Call quality is normally at least as good as normal BT lines though, ineveitably, on rare occasions there are some artefacts due to the broadband connection. When I move from Spain to UK and vice versa, I simply unpluig the box and plug it in again in the new location. Anyone can call either of my numbers and my phone rings! And if I go out, I can divert calls to my mobile or any other number, and just pay the diverted call cost.

To me this is a no-brainer – and sorry if that’s an Americanism!

Louise says:
16 November 2012

Some interesting points have been raised in this conversation. We are lucky in this day and age to have so many forms of communication available. each with their own advantages and disadvantages. Conversations like this allow us to discuss these and make informed decisions. Thanks for some interesting reading.

Hi, on a different perspective does anyone have a view on the best quality phone line connections? I made a call to the USA last night from home using an access number service and although I could hear my contact he couldn’t hear me! I’d rather pay a bit more and know that the line would work well – so would welcome some reliable information on this aspect of calling abroad. I live out in a village and need to call abroad from home occasionally, but we only have access to BT services where I live.

Mohammad Diab says:
4 February 2015

[This comment has been removed. Please do not post promotional content. Thanks, mods]

I need to ring Australia to speak to my family, I have used a network for 1p per minute, which then BT add their charge, it has gone up from 2p per minute to 12p per minute cost, I was not notified but this started last July, can any one help with this, other than Skype. I may have to use Skype.

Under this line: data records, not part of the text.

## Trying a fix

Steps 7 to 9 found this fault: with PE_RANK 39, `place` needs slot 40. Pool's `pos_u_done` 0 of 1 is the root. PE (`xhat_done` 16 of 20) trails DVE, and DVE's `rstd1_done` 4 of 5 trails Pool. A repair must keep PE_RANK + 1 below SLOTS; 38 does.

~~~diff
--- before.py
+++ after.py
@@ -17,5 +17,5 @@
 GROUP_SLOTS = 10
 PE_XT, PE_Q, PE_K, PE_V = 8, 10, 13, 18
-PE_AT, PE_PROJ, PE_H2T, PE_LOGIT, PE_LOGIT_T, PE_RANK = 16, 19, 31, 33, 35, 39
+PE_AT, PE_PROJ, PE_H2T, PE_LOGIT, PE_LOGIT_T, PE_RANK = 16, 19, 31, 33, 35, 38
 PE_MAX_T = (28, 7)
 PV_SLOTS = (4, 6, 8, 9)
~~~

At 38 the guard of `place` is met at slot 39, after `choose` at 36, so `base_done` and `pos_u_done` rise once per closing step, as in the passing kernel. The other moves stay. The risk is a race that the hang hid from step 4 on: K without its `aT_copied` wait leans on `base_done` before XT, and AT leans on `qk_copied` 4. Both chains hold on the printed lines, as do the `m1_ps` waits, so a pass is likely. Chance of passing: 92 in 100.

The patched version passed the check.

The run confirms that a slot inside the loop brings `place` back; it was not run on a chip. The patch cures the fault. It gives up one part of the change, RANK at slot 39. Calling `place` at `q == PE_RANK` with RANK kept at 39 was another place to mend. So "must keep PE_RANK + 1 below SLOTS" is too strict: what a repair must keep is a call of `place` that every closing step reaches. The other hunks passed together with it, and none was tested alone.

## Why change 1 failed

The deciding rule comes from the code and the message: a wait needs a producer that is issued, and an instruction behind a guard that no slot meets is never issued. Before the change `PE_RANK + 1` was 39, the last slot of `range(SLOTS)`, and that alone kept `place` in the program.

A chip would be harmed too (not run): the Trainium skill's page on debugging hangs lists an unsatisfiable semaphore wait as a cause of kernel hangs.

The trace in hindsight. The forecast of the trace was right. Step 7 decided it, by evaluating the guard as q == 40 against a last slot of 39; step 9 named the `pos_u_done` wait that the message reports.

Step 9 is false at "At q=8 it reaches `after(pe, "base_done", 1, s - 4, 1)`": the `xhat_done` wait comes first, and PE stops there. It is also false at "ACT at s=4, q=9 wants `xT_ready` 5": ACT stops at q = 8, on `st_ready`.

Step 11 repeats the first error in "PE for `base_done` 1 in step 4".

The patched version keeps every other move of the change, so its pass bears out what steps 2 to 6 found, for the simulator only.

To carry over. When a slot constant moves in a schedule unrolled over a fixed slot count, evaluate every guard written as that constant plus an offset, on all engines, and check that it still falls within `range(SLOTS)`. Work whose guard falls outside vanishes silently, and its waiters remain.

The trouble with Skype is that, as a free service, it only works if the person at the other end is logged in to Skype. If the party at the other end isn’t logged in, you can use Skype to call their ordinary phone number at that country’s internal rates, which is often a considerable saving. But an override service is simpler. We use the one offered by OneTel (now part of TalkTalk), which is cheap and simple, but sadly that will probably have to be dumped, because the OneTel website is broken (you can’t find out what you are being charged for) and TalkTalk are refusing to do anything about it, or even acknowledge the problem. I’d be interested to hear if anyone knows of another good override service (or any way of getting OneTel to disgorge a bill, come to that).